Posporno, erotismo con perspectiva de género

En tiempos de cuarentena, la autosatisfacción cobró protagonismo, ante ese panorama nos preguntamos por las diferentes producciones de contenido sexual y las ideas detrás de las mismas, así fue como llegamos al posporno.

Arte posporno. Año 2012. Foto de Maria Antonia Rodríguez y Martín Castillo Morales.

¿Qué es el posporno? es un movimiento artístico que intenta revolucionar el concepto de la pornografía tradicional por considerarla una manifestación de opresión hacia la mujer, busca realizar producciones a través de lecturas feministas, empoderantes y diversas.

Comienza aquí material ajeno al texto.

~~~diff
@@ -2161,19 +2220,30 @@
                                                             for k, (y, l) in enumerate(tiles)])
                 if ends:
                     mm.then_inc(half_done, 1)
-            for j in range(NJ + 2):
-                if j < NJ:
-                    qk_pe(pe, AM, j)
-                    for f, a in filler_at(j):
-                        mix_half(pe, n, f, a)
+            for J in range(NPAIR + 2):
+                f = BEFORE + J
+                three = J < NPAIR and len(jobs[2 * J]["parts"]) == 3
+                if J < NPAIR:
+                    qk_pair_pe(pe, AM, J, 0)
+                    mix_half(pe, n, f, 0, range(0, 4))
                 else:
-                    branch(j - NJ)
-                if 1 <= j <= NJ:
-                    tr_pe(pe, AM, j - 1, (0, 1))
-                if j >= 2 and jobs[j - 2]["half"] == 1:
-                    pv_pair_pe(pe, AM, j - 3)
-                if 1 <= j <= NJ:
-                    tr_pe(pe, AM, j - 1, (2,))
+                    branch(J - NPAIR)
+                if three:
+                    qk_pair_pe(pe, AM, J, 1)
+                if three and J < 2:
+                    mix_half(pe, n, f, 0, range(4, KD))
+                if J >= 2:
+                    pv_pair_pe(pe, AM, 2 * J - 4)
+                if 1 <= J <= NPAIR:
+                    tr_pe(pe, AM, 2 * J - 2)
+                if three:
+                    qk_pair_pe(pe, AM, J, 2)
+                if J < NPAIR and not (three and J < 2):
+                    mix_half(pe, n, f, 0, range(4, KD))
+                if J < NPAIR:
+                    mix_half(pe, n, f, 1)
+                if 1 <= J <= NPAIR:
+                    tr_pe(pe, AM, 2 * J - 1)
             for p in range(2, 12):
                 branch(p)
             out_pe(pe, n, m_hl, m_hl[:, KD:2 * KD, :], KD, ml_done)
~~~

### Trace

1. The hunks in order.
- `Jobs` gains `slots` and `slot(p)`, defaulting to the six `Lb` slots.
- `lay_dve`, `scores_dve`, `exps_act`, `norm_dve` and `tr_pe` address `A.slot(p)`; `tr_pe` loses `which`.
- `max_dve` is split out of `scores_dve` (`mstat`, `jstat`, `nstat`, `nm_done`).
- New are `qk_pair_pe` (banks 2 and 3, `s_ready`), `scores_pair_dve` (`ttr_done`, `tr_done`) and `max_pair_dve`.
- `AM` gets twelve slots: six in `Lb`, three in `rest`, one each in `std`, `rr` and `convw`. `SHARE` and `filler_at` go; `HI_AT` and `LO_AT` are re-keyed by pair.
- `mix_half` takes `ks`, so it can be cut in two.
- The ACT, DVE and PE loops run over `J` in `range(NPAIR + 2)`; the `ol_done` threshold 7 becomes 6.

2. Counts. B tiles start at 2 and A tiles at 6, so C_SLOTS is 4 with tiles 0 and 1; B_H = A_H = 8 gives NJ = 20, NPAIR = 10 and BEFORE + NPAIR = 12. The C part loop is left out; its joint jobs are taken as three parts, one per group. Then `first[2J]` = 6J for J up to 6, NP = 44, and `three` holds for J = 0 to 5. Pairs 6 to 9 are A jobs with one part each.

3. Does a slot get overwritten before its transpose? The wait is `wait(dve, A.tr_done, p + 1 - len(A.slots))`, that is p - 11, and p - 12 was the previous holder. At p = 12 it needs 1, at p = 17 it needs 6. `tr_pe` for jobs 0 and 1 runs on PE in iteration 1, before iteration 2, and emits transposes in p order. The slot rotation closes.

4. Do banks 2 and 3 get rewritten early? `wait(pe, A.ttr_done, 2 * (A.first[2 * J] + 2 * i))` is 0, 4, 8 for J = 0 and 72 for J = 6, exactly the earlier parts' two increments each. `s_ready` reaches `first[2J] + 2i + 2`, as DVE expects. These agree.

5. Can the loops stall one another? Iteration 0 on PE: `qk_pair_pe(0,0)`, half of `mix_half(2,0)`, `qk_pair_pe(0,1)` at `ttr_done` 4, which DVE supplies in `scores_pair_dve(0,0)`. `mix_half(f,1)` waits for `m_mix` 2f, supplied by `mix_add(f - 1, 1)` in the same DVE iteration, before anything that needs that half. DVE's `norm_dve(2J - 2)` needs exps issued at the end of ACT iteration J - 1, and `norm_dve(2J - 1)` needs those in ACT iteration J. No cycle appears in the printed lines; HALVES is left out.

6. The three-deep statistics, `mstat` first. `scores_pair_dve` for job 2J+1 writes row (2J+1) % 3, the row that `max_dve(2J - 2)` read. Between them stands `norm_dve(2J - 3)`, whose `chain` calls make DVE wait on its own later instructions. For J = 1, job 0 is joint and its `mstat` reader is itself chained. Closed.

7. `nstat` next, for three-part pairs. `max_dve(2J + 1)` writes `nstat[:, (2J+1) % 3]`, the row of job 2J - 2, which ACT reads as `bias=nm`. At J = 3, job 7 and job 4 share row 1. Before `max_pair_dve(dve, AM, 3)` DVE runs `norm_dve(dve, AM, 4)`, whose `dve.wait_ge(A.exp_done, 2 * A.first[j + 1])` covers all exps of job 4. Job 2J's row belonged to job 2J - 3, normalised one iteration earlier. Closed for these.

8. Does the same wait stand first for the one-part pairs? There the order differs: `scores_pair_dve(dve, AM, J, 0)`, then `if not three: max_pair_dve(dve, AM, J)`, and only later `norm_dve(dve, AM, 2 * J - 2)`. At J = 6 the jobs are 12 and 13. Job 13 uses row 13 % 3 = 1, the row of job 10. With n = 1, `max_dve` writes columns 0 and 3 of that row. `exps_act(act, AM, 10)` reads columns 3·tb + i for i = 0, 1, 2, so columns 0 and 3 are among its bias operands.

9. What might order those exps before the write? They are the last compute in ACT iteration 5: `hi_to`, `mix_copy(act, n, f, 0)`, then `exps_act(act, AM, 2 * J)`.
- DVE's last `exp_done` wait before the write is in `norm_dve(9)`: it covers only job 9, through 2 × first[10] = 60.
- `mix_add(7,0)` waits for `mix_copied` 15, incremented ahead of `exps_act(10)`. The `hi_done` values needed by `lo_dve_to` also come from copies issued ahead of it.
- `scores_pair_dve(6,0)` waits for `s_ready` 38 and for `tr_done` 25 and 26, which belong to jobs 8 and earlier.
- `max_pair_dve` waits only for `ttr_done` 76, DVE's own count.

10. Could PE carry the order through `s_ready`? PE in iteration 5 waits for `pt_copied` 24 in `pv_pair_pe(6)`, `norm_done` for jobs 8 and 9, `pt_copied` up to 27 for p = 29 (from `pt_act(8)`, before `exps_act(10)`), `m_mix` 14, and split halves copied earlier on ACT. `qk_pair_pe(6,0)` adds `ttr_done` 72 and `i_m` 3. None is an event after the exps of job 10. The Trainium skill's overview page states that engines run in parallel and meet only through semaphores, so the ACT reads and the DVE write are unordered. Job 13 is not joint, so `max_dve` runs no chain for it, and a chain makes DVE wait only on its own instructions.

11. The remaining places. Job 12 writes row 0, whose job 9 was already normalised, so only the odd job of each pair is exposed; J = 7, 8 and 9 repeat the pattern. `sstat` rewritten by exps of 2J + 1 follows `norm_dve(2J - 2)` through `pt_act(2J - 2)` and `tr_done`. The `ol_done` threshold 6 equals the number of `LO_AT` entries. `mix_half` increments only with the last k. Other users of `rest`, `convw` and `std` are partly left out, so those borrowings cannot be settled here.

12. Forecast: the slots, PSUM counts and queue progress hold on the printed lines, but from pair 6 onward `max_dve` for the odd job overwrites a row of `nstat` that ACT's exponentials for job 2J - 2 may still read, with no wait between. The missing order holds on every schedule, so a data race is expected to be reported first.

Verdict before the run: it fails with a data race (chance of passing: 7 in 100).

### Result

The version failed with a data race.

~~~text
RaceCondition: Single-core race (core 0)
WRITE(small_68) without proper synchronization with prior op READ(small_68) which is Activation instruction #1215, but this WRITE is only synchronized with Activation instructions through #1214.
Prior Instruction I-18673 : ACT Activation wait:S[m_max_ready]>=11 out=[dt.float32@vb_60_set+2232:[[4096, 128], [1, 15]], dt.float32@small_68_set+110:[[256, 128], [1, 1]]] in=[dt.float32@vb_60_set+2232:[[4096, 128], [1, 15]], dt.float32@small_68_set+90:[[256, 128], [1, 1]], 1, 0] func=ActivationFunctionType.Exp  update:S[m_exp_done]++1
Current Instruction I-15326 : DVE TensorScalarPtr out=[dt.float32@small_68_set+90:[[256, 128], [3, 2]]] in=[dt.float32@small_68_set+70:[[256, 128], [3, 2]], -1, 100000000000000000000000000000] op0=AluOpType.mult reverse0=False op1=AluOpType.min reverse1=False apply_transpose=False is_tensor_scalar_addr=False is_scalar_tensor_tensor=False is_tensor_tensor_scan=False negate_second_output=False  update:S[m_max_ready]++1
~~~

Este tipo de contenido surgió en mediados de los años 80′ en Estados Unidos y en principios de los años 90′ en España, adentro del marco del movimiento queer y el transfeminismo, llegó para romper con las producciones clásicas con tinte machista.

Del mundo hispano, autores como María Llopis y Paul B. Preciado son referentes de esta experiencia erótica y feminista. Agueda Bañon, junto a Llopis, crearon un blog de pornografía alternativa en el año 2002, en ese portal subían videos y reflexiones sobre la construcción de las identidades, de las fantasías y de las sexualidades.

En palabras Preciado, autor del libro Testo Yonki y el Manifiesto contrasexual, “el mejor antídoto contra la pornografía dominante no es la censura, sino la producción de representaciones alternativas de sexualidad”.

Siguiendo el párrafo anterior, quienes forman parte del posporno, consideran este tipo de contenido como un arma de combate contra los mandatos opresores reflejados en las prácticas sexuales presentes en los videos tradicionales. Una nueva forma de vincularse con el deseo sexual.